*BRIEF*.
For each line below that includes the string "range", show the whole line.

Dataset entries:

==========

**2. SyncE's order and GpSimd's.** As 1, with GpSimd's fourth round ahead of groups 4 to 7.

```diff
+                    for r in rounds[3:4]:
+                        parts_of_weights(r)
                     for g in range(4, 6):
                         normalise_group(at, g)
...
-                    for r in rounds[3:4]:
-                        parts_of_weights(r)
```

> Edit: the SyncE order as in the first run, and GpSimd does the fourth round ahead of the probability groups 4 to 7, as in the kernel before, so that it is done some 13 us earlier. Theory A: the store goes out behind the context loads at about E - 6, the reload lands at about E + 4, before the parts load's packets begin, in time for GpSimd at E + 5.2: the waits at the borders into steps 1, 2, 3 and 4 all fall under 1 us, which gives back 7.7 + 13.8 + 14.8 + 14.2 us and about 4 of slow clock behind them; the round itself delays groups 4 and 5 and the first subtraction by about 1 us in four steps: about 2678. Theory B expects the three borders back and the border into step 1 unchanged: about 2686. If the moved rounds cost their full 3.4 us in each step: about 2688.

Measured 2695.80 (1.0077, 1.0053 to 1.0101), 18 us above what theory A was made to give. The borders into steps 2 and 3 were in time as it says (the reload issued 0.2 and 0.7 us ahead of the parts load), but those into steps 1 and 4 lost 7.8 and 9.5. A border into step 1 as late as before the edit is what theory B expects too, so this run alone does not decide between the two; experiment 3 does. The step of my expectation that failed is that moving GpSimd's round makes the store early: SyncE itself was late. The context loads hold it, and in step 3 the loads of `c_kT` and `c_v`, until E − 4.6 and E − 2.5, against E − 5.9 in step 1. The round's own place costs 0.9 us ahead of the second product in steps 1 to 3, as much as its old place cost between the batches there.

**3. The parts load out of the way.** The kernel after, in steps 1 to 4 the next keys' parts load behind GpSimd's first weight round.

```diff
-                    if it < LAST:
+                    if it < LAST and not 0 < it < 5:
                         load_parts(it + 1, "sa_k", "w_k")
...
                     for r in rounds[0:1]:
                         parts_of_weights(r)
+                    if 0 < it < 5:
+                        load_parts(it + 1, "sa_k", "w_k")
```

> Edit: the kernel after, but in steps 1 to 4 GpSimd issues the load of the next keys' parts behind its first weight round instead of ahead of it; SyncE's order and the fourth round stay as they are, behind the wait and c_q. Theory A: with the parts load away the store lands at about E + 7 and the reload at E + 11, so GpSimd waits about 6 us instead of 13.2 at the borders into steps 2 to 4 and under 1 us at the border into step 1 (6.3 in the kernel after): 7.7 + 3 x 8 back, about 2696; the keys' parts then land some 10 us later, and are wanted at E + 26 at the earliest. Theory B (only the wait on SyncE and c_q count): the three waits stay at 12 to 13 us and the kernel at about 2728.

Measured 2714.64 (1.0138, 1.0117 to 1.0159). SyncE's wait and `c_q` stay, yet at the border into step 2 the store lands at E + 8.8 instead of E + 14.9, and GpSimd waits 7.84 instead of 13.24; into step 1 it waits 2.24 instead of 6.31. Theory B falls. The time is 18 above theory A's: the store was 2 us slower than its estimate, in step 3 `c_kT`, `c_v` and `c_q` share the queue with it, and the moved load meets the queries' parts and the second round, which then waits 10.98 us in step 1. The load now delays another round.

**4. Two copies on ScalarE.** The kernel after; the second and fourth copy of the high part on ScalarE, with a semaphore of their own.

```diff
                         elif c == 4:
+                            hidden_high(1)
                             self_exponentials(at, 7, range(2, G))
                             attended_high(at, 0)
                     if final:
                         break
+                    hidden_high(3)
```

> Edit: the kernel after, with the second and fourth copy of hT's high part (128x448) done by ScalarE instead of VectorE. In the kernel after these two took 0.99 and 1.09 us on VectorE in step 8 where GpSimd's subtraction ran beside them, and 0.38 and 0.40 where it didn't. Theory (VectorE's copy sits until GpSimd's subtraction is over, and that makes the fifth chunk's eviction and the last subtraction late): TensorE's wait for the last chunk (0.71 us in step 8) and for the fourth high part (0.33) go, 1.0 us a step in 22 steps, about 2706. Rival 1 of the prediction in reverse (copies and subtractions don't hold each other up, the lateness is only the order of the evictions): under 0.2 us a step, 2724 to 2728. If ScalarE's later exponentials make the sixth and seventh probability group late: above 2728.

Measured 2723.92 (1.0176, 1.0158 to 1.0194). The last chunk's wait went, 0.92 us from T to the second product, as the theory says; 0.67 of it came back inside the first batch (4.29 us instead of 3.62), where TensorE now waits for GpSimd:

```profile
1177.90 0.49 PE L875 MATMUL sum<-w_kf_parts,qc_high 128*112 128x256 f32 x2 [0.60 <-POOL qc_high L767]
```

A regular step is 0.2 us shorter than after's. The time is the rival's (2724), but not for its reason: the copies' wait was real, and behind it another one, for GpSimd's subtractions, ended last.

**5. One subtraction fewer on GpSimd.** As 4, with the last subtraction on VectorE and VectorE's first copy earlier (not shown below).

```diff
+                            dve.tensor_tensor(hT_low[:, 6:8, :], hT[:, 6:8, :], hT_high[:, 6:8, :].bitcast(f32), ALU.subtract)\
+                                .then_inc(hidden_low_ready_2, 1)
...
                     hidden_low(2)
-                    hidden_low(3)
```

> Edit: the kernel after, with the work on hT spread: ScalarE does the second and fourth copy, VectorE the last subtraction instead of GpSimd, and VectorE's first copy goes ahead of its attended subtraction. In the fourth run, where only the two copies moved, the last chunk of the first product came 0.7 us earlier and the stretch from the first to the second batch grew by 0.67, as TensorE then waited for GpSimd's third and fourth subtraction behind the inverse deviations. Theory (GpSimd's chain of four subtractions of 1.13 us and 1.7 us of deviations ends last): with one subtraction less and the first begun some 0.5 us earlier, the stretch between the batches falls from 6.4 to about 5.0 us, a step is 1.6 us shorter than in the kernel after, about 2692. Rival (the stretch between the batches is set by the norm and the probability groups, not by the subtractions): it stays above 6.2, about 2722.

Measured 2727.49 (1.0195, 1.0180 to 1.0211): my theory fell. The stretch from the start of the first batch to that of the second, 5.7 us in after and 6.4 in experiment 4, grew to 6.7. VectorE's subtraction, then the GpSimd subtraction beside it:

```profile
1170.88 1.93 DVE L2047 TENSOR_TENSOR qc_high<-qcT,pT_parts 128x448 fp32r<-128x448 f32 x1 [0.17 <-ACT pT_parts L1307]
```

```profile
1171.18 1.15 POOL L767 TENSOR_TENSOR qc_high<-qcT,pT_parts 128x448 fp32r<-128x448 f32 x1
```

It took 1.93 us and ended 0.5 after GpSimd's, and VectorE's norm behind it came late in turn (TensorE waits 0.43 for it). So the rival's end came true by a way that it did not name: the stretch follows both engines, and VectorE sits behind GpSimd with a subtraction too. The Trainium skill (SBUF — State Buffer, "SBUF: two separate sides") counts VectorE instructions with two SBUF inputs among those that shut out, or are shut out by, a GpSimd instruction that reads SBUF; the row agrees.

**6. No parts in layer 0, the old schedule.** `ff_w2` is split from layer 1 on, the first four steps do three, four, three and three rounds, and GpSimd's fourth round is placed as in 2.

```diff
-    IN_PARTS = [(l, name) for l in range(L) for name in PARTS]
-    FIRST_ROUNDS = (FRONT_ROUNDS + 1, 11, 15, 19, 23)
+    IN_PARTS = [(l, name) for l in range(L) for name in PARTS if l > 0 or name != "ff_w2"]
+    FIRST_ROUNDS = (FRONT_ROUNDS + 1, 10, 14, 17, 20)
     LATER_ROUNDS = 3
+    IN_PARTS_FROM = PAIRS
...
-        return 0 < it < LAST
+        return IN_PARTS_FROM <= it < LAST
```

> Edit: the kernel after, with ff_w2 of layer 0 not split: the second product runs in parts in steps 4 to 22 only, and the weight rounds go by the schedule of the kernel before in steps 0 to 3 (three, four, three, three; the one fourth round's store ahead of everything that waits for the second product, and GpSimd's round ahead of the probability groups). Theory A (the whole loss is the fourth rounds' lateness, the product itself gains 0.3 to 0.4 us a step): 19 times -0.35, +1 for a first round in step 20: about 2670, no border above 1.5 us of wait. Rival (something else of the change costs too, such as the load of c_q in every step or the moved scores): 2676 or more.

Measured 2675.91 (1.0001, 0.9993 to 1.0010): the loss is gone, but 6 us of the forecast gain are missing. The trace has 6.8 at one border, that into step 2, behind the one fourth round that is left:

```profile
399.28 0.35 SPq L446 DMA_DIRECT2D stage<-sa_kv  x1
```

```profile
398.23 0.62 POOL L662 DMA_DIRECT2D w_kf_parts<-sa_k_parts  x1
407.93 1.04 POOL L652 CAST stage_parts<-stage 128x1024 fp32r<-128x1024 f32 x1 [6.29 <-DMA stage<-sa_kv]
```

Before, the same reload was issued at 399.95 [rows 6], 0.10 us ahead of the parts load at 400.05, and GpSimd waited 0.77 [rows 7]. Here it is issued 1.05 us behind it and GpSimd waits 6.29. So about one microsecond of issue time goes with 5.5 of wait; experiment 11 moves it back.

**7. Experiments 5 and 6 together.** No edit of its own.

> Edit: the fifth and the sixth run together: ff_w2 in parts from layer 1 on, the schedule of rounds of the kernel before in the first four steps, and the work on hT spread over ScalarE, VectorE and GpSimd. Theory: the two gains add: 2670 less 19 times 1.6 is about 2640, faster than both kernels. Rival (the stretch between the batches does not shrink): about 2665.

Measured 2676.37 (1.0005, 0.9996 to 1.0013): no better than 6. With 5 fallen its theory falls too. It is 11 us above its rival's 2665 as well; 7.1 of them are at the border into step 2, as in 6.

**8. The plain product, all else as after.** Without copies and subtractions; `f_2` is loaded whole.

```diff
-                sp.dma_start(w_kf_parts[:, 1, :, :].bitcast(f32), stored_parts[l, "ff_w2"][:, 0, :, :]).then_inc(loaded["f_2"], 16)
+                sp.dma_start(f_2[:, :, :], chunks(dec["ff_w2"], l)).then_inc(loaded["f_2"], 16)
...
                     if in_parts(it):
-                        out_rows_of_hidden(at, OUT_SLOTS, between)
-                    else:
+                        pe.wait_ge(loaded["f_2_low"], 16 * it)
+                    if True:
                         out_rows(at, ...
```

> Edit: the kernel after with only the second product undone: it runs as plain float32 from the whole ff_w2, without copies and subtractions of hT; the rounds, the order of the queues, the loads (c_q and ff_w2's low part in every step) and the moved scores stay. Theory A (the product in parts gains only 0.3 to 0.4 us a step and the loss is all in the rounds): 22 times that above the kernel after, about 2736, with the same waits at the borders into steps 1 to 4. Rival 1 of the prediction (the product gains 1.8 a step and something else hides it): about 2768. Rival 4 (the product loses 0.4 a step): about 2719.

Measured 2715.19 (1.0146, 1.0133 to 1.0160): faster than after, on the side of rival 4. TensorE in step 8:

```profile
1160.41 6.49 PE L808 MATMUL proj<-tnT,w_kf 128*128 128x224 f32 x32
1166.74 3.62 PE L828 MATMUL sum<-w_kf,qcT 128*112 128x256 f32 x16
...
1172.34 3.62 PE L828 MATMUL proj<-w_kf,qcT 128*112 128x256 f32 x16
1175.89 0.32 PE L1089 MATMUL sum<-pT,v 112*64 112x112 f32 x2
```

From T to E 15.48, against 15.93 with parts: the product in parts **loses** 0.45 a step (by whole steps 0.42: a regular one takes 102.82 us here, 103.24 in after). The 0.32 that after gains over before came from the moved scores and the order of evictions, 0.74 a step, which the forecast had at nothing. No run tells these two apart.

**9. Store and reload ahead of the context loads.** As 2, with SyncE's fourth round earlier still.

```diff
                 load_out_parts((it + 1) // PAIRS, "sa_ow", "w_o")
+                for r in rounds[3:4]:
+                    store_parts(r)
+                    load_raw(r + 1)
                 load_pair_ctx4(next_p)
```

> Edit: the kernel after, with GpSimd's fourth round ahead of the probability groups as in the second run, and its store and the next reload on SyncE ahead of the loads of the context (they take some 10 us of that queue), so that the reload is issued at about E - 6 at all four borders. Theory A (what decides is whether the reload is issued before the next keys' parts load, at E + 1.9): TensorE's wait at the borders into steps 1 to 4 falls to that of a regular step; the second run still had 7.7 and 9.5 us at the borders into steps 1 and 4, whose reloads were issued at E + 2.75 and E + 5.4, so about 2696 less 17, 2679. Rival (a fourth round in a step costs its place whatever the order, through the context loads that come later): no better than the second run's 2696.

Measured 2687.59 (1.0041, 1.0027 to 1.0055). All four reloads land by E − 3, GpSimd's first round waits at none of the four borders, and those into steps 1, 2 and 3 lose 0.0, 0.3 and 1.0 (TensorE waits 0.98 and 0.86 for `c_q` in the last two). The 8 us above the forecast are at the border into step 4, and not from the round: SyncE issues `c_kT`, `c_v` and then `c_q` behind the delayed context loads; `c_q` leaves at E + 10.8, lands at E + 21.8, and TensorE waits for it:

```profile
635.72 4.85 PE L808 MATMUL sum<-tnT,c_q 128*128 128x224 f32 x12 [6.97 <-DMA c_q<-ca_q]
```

==========

*RESULT*.
                     for g in range(4, 6):
                             self_exponentials(at, 7, range(2, G))
-    IN_PARTS = [(l, name) for l in range(L) for name in PARTS]
+    IN_PARTS = [(l, name) for l in range(L) for name in PARTS if l > 0 or name != "ff_w2"]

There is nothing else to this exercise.